# What to produce
Return only how many lines in the data include the string "full".

Dataset records Start Marker

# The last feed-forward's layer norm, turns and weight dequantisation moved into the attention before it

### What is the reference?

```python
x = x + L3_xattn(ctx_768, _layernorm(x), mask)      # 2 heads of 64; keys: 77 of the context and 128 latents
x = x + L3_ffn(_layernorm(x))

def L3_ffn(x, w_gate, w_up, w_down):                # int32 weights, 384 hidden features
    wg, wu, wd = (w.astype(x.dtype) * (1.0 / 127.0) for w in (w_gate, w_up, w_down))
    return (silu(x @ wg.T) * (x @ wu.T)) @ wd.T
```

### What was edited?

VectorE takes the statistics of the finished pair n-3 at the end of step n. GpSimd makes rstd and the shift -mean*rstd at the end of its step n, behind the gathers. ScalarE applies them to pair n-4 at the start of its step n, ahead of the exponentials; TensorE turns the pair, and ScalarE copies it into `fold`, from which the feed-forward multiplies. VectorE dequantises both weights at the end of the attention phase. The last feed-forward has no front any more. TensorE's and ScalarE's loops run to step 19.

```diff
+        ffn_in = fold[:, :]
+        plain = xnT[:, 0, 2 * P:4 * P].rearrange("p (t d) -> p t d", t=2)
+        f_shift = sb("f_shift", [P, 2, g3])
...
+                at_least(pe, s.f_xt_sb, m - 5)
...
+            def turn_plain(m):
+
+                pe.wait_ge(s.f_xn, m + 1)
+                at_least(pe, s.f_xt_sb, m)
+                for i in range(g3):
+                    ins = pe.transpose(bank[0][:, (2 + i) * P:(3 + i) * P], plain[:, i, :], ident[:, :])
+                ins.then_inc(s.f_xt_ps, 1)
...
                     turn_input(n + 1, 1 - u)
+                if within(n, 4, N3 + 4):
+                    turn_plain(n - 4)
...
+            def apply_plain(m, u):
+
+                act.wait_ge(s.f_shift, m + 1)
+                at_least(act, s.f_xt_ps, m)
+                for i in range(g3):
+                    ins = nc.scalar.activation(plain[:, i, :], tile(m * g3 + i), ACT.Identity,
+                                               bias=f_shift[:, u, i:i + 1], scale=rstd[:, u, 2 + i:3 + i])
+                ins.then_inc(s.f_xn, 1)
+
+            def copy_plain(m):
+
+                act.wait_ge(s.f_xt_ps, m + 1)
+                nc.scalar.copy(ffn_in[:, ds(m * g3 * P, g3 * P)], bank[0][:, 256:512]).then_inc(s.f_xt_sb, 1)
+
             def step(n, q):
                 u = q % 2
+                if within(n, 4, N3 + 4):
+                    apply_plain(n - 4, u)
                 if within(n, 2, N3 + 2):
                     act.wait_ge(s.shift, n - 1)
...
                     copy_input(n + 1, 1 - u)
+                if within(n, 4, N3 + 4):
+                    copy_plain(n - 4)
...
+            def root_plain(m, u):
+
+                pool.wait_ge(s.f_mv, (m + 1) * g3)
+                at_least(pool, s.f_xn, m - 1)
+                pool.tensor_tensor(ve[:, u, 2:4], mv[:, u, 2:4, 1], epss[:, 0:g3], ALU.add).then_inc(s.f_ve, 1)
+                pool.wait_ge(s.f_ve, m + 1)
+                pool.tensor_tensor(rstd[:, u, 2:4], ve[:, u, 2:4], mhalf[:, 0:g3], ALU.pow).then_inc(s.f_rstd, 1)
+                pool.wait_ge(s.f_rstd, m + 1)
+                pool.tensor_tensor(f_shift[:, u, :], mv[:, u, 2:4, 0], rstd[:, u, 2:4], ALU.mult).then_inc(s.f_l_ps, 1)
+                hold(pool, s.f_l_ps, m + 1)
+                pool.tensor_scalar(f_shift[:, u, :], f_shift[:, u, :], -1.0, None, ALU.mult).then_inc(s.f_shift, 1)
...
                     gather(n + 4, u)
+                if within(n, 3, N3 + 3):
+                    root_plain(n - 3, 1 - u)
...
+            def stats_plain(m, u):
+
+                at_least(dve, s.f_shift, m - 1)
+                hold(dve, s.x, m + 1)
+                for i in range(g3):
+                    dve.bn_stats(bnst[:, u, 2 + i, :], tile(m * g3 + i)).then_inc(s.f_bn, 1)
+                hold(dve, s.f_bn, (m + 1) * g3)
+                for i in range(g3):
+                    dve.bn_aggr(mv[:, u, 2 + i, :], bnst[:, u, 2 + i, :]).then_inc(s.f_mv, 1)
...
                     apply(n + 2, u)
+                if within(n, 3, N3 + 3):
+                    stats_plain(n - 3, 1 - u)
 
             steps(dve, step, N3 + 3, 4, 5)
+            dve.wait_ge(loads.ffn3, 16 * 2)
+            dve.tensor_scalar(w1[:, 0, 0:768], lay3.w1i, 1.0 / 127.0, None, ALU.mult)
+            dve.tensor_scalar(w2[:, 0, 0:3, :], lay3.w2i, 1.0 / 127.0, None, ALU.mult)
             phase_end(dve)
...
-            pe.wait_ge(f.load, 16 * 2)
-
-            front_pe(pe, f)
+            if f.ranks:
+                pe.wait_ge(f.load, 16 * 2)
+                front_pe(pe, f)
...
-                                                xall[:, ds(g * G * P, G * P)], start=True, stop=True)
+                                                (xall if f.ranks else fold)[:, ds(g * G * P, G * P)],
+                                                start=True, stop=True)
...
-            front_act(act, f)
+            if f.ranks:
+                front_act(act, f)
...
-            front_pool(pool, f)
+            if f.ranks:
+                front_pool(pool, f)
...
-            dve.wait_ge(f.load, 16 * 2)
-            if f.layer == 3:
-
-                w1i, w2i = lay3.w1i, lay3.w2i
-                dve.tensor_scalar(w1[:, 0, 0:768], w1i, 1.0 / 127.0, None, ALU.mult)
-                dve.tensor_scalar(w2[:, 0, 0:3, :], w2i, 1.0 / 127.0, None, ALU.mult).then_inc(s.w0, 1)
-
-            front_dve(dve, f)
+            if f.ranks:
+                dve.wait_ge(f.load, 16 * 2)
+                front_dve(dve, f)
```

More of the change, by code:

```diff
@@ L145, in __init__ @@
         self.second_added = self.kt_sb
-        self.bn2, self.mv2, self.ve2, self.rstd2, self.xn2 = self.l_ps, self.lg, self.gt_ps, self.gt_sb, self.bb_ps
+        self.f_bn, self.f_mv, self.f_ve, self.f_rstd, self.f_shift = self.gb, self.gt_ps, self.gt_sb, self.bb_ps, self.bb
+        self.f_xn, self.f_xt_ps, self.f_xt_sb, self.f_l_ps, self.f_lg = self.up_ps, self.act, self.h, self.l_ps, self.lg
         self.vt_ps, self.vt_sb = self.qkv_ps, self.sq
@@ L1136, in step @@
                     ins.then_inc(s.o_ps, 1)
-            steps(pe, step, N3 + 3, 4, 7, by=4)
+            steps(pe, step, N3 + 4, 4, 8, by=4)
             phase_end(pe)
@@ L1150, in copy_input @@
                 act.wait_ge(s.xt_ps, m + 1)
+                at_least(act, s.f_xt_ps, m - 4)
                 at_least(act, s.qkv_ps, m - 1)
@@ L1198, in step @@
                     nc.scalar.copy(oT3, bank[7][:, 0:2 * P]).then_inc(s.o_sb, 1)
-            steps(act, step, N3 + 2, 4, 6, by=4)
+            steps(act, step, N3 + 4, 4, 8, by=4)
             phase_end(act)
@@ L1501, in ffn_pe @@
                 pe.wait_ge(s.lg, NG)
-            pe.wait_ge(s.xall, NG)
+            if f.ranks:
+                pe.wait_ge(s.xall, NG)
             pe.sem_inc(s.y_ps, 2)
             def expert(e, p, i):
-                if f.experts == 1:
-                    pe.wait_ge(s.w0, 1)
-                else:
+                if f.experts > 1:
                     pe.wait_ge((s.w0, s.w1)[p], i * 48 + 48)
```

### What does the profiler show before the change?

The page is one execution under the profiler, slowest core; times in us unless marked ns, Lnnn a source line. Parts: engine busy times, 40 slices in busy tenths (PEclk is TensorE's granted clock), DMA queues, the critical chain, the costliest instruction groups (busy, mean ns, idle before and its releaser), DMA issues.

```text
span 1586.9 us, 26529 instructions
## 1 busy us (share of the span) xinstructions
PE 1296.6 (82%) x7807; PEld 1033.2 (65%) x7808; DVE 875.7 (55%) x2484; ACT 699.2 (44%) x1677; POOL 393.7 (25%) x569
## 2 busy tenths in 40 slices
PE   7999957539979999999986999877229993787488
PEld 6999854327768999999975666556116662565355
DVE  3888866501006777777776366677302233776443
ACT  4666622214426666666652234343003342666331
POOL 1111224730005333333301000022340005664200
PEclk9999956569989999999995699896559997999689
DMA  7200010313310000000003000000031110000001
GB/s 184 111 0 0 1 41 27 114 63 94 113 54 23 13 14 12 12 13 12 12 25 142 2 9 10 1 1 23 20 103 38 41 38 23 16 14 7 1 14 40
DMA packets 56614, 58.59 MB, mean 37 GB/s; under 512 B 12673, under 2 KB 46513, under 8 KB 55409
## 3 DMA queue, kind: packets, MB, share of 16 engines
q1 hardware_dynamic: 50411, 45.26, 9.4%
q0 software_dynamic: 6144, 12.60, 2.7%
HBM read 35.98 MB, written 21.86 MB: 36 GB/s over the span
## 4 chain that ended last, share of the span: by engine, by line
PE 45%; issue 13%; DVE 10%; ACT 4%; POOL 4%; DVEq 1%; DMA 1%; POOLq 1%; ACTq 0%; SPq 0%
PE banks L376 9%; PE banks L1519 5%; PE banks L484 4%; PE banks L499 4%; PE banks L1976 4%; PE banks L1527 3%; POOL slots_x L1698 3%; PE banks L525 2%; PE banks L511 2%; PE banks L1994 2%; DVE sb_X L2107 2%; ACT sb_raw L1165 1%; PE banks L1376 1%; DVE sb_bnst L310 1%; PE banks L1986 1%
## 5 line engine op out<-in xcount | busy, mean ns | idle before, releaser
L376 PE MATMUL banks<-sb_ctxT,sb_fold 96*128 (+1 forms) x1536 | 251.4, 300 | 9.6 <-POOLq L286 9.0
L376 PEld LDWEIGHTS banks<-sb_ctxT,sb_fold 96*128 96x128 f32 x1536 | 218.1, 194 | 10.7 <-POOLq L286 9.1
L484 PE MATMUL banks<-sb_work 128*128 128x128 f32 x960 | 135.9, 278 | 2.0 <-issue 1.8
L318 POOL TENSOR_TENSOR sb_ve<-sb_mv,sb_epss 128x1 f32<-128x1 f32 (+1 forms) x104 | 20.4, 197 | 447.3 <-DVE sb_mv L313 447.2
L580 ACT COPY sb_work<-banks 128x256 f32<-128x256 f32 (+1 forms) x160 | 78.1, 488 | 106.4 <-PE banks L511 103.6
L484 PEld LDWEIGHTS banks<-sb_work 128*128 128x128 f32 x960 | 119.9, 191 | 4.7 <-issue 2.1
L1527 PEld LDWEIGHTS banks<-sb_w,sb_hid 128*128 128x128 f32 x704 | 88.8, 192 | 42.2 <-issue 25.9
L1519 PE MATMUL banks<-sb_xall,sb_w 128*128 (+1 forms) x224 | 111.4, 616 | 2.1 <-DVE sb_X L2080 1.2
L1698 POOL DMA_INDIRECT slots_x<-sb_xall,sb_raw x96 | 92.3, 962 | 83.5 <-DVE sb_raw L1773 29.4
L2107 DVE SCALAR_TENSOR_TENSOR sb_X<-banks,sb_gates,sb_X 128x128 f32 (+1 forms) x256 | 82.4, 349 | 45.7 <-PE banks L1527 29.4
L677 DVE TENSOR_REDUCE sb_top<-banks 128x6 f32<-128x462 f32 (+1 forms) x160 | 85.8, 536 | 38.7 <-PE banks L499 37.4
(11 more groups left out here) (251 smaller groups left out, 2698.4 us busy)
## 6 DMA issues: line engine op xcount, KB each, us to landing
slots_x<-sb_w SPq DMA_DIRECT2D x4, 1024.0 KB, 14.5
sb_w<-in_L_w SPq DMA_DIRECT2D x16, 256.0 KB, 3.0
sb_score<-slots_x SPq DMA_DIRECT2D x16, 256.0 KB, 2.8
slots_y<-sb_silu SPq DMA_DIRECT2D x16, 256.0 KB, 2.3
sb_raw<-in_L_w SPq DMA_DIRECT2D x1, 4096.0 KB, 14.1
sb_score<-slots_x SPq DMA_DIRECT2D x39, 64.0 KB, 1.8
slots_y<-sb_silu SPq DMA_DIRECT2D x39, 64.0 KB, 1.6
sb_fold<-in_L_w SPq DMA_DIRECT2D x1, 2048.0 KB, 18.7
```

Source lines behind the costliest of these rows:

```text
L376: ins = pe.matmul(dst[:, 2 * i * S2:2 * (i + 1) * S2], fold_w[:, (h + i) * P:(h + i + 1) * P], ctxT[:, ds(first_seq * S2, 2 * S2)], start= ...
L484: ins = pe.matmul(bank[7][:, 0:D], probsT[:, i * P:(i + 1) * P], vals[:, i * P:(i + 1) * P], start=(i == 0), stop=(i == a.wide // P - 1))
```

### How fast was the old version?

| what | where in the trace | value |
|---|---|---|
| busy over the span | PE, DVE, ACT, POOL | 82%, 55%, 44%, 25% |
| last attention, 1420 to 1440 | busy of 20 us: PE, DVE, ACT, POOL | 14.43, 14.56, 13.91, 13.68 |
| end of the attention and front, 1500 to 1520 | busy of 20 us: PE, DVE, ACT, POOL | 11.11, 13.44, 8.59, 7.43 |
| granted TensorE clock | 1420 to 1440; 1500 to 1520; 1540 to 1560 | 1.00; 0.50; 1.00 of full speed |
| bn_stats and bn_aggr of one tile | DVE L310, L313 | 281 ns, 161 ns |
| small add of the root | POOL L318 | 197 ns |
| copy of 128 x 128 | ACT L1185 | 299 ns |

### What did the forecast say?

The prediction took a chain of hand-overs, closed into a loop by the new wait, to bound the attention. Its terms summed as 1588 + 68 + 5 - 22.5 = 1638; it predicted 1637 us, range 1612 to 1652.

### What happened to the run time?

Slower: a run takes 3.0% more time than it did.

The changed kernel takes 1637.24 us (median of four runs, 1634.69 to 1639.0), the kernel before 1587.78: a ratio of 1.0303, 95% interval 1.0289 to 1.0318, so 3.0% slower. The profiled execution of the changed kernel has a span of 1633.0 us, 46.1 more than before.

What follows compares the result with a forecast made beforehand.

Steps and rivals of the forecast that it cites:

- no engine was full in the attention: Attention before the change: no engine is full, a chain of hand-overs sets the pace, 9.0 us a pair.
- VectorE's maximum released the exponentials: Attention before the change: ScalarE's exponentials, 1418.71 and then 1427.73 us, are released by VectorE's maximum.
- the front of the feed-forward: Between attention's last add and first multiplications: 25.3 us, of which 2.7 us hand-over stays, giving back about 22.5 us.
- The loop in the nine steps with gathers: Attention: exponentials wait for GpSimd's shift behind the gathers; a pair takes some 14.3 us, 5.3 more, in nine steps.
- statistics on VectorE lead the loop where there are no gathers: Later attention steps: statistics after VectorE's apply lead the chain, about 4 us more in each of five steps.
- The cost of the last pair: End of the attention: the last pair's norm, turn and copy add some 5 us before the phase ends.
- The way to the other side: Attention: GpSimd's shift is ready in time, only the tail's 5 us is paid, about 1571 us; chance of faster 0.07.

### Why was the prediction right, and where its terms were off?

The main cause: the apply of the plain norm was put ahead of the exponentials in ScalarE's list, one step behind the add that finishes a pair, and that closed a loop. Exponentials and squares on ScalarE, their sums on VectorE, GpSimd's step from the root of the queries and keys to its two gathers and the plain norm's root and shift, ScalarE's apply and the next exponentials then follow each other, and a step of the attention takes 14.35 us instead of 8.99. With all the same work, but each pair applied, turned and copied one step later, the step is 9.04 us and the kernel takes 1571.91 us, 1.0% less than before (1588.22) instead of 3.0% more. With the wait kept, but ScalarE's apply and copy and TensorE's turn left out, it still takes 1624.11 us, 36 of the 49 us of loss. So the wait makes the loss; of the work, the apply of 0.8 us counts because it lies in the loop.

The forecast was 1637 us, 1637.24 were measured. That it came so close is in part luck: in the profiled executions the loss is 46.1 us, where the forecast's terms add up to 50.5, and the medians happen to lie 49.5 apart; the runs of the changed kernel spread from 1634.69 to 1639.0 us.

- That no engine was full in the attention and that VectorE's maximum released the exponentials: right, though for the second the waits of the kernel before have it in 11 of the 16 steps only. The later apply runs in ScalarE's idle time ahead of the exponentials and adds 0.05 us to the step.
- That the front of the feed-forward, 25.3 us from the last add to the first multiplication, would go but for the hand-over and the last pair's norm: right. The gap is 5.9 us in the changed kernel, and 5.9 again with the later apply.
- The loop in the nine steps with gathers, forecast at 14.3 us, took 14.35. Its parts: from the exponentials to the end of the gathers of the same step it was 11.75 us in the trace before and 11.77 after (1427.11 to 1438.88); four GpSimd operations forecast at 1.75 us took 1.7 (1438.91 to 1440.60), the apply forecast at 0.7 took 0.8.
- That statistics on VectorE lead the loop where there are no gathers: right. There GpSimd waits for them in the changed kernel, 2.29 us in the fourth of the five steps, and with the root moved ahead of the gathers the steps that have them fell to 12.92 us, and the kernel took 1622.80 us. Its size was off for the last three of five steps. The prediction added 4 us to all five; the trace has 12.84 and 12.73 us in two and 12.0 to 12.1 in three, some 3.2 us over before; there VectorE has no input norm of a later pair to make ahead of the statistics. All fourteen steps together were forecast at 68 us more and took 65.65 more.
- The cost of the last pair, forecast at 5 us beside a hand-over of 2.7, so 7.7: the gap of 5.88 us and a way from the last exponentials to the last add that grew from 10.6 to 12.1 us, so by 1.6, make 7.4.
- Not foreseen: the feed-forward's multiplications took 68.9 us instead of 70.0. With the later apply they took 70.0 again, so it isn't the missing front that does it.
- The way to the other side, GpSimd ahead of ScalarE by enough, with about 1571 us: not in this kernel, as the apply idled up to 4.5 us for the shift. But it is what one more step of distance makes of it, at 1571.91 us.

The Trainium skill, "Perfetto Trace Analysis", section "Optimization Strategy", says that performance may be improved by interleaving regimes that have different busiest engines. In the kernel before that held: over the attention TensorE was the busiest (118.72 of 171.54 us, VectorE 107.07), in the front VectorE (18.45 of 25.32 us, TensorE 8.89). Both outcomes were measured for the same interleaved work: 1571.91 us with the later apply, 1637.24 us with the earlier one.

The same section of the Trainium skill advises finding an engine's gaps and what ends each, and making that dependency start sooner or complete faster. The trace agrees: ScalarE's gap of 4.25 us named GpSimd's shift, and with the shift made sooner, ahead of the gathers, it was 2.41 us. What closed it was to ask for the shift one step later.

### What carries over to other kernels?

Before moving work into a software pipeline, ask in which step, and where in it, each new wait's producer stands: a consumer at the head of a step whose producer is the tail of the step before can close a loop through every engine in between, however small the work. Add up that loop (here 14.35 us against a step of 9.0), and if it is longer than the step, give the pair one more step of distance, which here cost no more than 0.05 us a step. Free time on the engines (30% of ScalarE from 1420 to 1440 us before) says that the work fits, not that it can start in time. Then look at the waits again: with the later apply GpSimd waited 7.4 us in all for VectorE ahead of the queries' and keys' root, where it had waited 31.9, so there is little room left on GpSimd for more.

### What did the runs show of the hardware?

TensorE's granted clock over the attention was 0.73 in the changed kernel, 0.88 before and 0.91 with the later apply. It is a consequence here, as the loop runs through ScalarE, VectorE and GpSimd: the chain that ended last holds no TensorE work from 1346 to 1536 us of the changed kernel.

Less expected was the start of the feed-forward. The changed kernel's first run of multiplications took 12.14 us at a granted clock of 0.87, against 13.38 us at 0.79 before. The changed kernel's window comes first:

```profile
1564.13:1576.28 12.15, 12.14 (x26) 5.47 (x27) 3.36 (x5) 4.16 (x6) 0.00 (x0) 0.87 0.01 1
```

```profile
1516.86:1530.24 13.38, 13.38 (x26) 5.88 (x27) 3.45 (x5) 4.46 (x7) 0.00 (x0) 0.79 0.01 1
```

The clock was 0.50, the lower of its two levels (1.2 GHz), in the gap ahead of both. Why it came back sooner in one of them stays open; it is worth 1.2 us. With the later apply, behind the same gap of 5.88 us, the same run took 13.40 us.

Dataset records End Marker

# Answer to the problem
3